> EXERCISE PROMPT
Show the lines below where "activation" occurs.

> RECORD SET
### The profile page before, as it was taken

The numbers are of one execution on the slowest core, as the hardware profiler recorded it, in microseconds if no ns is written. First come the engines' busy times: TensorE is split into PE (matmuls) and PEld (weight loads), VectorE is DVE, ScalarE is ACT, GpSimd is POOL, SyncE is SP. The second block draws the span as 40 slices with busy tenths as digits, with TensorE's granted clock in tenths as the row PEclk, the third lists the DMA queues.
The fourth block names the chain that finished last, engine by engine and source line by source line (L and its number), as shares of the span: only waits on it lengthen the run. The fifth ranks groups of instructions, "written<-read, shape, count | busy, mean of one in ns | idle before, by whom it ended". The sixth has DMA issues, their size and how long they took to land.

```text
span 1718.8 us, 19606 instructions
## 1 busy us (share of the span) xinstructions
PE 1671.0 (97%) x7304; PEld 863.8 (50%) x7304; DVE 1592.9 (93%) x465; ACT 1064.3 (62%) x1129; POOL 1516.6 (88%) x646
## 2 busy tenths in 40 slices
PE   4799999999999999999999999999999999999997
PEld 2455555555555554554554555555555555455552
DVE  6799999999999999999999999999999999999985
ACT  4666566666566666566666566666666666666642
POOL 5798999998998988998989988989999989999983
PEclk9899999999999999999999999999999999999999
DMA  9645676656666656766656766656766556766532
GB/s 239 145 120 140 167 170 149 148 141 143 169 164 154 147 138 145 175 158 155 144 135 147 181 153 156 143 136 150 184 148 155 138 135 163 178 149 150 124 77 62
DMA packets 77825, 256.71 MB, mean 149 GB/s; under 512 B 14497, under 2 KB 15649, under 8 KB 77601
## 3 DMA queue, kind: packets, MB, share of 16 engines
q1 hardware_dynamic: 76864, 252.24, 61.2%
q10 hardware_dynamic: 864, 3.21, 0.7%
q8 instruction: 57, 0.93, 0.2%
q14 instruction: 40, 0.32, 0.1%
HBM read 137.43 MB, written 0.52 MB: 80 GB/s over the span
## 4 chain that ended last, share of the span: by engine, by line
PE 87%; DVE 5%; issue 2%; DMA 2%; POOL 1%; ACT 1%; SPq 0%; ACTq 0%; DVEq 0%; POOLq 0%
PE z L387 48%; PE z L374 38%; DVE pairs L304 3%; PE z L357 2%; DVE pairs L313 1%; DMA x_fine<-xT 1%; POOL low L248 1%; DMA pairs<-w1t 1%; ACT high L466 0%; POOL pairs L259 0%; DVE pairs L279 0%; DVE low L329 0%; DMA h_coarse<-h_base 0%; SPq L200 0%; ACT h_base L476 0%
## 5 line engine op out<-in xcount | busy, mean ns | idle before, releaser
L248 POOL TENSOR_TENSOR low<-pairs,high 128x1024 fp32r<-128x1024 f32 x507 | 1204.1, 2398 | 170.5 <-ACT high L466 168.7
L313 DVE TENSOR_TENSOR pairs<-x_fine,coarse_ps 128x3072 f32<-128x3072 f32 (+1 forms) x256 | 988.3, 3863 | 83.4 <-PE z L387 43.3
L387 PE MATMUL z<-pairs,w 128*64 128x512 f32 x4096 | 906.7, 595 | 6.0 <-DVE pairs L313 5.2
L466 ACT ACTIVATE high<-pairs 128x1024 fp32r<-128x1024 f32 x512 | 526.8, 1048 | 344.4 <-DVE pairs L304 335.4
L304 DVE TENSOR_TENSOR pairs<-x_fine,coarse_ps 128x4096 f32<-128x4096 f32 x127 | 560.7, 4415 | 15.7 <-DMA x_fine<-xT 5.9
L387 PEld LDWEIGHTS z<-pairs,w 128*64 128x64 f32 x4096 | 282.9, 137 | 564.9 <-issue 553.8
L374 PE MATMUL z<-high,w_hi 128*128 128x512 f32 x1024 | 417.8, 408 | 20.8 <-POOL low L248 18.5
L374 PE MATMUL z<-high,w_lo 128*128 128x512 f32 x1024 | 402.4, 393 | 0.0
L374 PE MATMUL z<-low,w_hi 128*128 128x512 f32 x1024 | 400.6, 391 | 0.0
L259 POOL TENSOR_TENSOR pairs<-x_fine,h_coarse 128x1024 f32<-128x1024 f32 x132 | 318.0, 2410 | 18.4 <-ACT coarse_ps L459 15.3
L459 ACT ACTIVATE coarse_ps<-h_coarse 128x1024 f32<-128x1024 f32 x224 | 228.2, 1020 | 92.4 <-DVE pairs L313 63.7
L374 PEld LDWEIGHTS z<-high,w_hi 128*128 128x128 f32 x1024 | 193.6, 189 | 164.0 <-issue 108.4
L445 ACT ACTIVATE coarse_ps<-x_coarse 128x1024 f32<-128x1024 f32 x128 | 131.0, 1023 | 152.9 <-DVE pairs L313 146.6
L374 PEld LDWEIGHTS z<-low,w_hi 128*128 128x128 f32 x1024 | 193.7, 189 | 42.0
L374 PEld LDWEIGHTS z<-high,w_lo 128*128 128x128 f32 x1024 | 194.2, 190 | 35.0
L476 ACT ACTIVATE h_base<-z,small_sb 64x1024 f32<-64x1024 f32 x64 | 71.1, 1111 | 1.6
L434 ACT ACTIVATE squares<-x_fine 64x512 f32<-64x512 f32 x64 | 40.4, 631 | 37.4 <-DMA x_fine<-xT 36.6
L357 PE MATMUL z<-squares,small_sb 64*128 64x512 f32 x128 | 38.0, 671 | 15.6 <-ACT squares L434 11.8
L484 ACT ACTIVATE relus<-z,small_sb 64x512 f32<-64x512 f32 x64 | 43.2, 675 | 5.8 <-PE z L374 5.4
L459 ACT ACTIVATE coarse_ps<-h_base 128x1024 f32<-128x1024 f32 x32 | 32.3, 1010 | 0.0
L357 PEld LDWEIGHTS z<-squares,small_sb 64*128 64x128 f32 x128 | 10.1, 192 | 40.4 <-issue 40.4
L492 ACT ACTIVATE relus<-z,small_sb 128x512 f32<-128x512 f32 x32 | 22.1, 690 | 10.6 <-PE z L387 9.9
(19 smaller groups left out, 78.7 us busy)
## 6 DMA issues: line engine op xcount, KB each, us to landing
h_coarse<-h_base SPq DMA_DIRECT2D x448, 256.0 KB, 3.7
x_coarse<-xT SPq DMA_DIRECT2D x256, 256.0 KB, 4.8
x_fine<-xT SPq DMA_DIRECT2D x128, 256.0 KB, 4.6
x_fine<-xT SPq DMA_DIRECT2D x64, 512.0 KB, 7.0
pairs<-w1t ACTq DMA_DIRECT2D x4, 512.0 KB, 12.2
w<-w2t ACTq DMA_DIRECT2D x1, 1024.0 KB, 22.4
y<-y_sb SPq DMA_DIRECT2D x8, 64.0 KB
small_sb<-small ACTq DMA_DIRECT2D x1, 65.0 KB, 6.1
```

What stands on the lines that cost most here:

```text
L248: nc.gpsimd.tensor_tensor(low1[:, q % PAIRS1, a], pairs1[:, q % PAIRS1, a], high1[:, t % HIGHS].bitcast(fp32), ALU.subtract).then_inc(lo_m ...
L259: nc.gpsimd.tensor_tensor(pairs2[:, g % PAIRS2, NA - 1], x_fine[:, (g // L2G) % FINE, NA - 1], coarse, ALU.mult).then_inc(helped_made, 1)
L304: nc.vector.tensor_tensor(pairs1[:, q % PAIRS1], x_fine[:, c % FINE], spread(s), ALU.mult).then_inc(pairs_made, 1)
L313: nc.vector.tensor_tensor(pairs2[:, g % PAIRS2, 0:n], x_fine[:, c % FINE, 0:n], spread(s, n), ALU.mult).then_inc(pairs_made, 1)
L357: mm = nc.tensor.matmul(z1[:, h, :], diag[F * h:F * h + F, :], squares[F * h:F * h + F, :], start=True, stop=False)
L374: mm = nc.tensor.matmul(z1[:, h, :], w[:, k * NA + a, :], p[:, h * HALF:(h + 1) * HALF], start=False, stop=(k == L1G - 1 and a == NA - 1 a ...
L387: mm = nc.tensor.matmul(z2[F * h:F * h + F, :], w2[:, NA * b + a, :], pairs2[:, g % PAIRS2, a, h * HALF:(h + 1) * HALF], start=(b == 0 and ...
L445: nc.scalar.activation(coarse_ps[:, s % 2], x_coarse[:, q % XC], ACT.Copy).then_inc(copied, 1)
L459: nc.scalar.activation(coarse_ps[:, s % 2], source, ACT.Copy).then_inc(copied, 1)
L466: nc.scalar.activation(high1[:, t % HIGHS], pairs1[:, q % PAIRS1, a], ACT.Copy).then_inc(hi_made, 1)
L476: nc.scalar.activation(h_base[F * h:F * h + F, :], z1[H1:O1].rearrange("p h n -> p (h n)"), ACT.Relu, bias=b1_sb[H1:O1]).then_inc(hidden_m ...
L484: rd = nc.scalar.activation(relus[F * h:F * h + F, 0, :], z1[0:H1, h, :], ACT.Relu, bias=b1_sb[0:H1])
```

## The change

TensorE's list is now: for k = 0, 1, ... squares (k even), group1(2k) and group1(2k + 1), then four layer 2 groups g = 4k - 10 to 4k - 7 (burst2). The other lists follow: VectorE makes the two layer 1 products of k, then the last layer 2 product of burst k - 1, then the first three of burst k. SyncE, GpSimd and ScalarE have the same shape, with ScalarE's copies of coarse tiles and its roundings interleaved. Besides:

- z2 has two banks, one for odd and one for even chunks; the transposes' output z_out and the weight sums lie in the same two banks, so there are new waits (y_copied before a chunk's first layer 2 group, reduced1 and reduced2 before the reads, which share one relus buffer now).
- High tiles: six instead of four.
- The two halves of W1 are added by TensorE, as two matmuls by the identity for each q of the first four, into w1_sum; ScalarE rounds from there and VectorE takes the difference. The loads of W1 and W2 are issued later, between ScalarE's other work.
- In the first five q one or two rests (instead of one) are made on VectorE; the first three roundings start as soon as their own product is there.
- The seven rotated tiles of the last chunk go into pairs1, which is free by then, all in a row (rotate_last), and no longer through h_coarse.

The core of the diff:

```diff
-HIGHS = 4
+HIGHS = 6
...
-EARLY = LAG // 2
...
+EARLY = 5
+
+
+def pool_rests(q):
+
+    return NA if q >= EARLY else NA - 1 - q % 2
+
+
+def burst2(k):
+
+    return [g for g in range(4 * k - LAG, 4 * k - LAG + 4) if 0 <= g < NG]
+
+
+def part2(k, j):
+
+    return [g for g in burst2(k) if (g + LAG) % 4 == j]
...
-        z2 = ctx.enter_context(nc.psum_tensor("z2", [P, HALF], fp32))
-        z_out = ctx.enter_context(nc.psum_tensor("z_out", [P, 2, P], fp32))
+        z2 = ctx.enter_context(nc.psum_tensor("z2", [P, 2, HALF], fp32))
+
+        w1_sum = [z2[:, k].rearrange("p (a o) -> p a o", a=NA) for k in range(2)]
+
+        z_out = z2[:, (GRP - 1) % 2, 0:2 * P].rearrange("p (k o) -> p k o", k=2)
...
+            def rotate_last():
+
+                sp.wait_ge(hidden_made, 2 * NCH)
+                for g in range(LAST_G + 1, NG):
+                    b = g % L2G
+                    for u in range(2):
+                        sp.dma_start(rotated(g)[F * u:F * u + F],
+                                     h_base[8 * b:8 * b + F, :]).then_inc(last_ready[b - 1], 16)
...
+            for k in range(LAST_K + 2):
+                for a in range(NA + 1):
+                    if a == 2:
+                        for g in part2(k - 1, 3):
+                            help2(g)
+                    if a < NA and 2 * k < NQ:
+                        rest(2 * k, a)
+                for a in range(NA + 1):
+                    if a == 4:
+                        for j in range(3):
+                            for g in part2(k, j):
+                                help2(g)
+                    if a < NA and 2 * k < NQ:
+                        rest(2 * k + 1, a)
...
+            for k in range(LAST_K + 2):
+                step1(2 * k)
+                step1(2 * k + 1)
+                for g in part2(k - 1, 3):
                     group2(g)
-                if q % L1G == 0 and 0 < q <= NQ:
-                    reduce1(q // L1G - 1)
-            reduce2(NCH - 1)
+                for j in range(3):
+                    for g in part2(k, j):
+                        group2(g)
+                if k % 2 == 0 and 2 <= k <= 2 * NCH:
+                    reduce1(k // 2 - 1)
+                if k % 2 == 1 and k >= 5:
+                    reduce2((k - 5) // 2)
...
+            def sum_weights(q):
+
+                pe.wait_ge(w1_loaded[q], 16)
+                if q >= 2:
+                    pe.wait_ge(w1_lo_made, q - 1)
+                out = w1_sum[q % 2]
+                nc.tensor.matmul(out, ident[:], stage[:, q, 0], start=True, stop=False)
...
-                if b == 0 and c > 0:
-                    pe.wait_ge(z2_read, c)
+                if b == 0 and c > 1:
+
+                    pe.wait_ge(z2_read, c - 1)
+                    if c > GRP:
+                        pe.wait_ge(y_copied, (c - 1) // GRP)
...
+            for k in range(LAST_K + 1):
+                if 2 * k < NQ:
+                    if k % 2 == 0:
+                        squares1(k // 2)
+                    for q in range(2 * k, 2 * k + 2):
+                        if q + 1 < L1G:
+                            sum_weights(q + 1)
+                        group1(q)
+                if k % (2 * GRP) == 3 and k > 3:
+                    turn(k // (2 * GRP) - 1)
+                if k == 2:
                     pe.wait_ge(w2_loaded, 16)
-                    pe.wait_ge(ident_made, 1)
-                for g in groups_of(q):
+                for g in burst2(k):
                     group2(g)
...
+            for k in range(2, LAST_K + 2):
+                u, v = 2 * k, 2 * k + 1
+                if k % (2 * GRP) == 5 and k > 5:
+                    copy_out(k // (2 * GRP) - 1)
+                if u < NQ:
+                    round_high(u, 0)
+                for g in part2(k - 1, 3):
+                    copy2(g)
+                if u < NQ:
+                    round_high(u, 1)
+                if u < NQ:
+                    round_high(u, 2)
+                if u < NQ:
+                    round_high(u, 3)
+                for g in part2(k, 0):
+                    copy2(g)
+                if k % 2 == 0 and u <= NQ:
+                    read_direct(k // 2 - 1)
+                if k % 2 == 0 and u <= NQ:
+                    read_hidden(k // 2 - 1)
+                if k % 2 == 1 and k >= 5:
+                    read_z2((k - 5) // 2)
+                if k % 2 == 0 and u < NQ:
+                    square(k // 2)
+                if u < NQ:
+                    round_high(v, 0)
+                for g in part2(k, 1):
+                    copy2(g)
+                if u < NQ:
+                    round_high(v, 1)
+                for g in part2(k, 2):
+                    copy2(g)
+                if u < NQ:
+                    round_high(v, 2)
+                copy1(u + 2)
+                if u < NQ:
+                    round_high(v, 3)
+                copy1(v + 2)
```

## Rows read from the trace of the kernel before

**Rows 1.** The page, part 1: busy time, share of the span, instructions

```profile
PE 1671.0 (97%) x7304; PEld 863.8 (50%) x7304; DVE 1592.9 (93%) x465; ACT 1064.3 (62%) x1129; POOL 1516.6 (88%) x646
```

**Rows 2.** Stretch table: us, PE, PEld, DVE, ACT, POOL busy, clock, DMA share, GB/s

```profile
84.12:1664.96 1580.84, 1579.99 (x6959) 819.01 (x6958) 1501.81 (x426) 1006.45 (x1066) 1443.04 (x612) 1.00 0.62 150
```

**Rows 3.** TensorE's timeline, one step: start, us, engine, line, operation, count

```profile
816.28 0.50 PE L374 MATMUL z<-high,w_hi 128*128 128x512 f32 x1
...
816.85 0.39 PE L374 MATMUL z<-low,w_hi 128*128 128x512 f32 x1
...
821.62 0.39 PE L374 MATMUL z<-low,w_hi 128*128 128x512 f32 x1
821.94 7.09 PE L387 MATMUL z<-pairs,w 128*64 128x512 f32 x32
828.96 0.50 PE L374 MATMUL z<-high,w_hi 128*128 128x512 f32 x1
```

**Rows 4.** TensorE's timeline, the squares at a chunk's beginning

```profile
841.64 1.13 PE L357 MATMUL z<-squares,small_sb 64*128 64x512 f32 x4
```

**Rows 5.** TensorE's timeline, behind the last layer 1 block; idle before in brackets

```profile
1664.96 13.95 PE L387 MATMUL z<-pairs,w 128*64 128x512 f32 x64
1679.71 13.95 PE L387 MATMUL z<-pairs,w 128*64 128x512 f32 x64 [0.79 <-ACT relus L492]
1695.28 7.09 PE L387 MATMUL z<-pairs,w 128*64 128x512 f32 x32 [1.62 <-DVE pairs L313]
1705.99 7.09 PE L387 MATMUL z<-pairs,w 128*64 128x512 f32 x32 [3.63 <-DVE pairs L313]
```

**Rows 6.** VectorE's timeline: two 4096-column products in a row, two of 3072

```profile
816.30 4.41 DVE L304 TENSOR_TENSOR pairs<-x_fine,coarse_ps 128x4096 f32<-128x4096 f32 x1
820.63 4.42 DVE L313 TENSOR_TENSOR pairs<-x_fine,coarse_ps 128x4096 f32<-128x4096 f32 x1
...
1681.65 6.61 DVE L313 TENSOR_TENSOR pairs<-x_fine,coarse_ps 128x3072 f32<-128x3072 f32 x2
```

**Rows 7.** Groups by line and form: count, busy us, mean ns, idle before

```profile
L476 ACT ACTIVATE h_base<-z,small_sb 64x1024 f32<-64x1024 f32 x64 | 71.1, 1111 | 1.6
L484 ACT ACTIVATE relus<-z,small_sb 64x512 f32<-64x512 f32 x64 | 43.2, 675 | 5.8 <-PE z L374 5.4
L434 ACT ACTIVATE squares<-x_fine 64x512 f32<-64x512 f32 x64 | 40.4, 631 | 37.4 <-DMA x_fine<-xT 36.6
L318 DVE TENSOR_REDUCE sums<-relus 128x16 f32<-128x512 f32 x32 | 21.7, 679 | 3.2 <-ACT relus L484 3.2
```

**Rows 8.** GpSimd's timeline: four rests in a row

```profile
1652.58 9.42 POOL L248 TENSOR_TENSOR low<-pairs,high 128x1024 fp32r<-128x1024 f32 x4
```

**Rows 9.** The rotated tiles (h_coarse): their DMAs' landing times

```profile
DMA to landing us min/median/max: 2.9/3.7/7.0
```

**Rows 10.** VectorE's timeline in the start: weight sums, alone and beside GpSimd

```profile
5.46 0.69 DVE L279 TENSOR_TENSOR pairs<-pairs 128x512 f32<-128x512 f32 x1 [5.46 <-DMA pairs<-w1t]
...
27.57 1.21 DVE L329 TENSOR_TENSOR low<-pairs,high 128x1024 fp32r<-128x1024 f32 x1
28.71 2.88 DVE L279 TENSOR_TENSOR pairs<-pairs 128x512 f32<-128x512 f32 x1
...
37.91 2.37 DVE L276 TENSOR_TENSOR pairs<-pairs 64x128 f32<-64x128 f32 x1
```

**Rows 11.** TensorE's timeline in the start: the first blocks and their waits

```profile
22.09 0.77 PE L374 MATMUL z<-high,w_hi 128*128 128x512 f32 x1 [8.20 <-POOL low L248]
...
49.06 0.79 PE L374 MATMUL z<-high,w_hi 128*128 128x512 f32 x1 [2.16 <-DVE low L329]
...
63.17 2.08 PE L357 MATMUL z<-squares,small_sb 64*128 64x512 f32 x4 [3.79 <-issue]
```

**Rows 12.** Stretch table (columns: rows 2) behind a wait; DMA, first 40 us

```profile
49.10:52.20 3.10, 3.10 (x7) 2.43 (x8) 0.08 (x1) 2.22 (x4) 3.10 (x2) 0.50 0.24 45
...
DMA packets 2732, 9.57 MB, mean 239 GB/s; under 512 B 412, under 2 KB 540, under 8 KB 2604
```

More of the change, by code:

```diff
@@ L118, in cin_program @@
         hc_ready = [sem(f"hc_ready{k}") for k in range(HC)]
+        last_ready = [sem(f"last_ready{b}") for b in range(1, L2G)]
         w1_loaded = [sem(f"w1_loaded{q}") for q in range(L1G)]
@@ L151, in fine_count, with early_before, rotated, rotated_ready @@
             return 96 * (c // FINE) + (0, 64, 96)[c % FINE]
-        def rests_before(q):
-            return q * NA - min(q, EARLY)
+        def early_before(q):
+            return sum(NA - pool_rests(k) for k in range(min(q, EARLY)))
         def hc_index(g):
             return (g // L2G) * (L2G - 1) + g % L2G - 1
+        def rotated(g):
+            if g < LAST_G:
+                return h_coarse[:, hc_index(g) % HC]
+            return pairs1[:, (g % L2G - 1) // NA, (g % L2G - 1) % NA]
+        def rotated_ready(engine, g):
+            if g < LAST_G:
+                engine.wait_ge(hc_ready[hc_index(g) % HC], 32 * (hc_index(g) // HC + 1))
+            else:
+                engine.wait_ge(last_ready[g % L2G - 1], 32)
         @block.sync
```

> EXERCISE RESULT
L445: nc.scalar.activation(coarse_ps[:, s % 2], x_coarse[:, q % XC], ACT.Copy).then_inc(copied, 1)
L459: nc.scalar.activation(coarse_ps[:, s % 2], source, ACT.Copy).then_inc(copied, 1)
L466: nc.scalar.activation(high1[:, t % HIGHS], pairs1[:, q % PAIRS1, a], ACT.Copy).then_inc(hi_made, 1)
L476: nc.scalar.activation(h_base[F * h:F * h + F, :], z1[H1:O1].rearrange("p h n -> p (h n)"), ACT.Relu, bias=b1_sb[H1:O1]).then_inc(hidden_m ...
L484: rd = nc.scalar.activation(relus[F * h:F * h + F, 0, :], z1[0:H1, h, :], ACT.Relu, bias=b1_sb[0:H1])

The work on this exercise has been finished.